EL BAúL DE MANUEL
› Por Manuel Fernández López
El contador tiene sobre el economista una ventaja definitiva. Aquél maneja cifras del pasado, y por lo tanto exactas. La carrera de contador bien podría figurar entre las Ciencias Exactas. El segundo, en cambio, maneja cifras futuras, y por tanto estimadas e inciertas, de posible cumplimiento pero sin ninguna seguridad. Y el pasado no es base segura para predecir el futuro. ¿De qué sirve conocer la magnitud del PIB o del IPC en 2004? Puede servir para la historia económica, pero nada asegura que las magnitudes se repitan o que cambien en una cifra determinable de antemano. El pasado no reaparece en el presente. Existió un Churchill, es cierto, pero no lo volveremos a ver paseándose con su cigarro habano y su bastón. Y menos mal, pues también estaríamos sujetos a la reaparición de otros personajes nefastos de su tiempo. ¿Quién predijo el acto terrorista de Londres, esta misma semana? Y sin embargo, con él cayeron por tierra todas las predicciones sobre cotizaciones bursátiles, tasas de interés y comercio internacional. Como la incertidumbre provoca angustia, un modo de salir de ella es recurrir a lo sobrenatural, creer en los gurúes y en la capacidad de mostrar el futuro de las bolas de cristal. Pero esta semana esas bolas crujieron, después de predecir 0,5 por ciento de suba general de precios en el mes, y resultar 0,9. Un objeto rígido como una bola de cristal no resiste una expansión de 0,9 / 0,5 - 1 = 80 por ciento. Naturalmente, estalla. ¿Qué fiabilidad, entonces, debemos depositar en los pronósticos del PIB o del nivel de precios que publican los organismos encargados de ello? Poca o ninguna. Mientras dichos organismos aseguran que hay gran variabilidad de las magnitudes económicas –y entre ellas está el gasto de las familias– se mide el indicador de precios minoristas empleando ponderaciones absolutamente fijas, que resultan de medir alguna vez en el pasado, incluso antes de la crisis, la proporción en que gastan las familias sus ingresos: se pronostica una cifra para este país con datos censales de otro país que ya no es más. Por otra parte, el ente PIB no existe en ningún mercado: tal magnitud se construye agregando toda la producción nueva de un período, es decir, cemento, tomates, educación, etc. Para sumar bienes heterogéneos, debe multiplicarse cada uno por su precio. ¿Y cómo confiar en este método si no podemos confiar en como se miden los precios?

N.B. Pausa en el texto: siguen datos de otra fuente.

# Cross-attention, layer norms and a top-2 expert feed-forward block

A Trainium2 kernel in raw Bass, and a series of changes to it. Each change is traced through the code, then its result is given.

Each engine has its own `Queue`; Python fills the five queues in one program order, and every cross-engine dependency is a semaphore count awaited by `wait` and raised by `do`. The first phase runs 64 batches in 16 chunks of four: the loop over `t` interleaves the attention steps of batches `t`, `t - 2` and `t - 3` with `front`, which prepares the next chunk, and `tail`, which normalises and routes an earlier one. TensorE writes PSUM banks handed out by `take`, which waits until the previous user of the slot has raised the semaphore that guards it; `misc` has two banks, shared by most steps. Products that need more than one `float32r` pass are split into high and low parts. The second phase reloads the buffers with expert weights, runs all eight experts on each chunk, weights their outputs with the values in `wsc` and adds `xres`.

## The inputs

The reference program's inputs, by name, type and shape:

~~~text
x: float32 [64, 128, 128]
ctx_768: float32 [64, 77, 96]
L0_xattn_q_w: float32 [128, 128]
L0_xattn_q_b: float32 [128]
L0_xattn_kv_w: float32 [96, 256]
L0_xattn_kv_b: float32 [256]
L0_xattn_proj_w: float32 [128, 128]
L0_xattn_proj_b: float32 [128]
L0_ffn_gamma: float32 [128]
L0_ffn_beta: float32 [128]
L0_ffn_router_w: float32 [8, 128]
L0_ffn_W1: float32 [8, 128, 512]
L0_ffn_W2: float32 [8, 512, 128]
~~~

Por razones obvias, ha reaparecido el tema de la dependencia, entendida como la sujeción de un país a otros. ¿De dónde viene el concepto, que parece acompañar a la economía desde tiempo considerable? Usó la expresión dependencia el célebre economista alemán Philipp von Hornigk de fines del siglo XVII, al servicio del gobierno austríaco, autor de una obra titulada como el himno alemán: Austria por sobre todas, con sólo proponérselo (1684). Allí dice: “La fuerza y señorío de un país radican en su abundancia de oro, plata y otras especies necesarias o convenientes para su subsistencia, provenientes dentro de lo posible de sus propios recursos, sin incurrir en dependencia de otros países”. Las Lecciones de Comercio (1765), de Antonio Genovesi, texto con el cual estudió economía Belgrano, también usó el concepto: “La primera máxima de economía civil que tienen todos los soberanos es, que la nación a la que presiden dependa lo menos que se pueda de las otras, en todo lo que pertenece a la vida natural y civil, y que deba lo menos posible a las mismas”. Belgrano no podía pasar por alto el tema, precisamente en 1810, y en su obra Comercio escribió: “La riqueza real de un Estado es el más grande grado de independencia en que está de los otros para sus necesidades”. El Congreso de Tucumán, del 9 de julio de 1816, proclamó la independencia respecto “de los reyes de España y de su metrópoli”. Sin embargo, desde las invasiones inglesas en 1806 y la introducción de manufacturas británicas a partir de 1809, era claro de dónde podía provenir una nueva dependencia política y económica. Ya en 1815, apenas un año antes, Alvear había ofrecido como colonia el Río de la Plata a Inglaterra. Por todo lo cual, apenas diez días después, el diputado Medrano requirió una sesión secreta para añadir a la cláusula anterior “... y de toda otra dominación extranjera”. Se aceptó el agregado, con molestia de algunos. Sin embargo, lo escrito en el papel no tardó en cambiarse en los hechos, a partir del escandaloso empréstito tomado con la casa Baring de Londres. Lejos de disminuir, la dependencia continuó, al convertirse Londres en centro financiero mundial y colocarse en esa plaza los empréstitos argentinos emitidos para tender ferrocarriles, construir obras de salubridad, etc. Y siguió en el siglo XX en su primera mitad, cuando hablar de “industrializar el país” era poco menos que una blasfemia.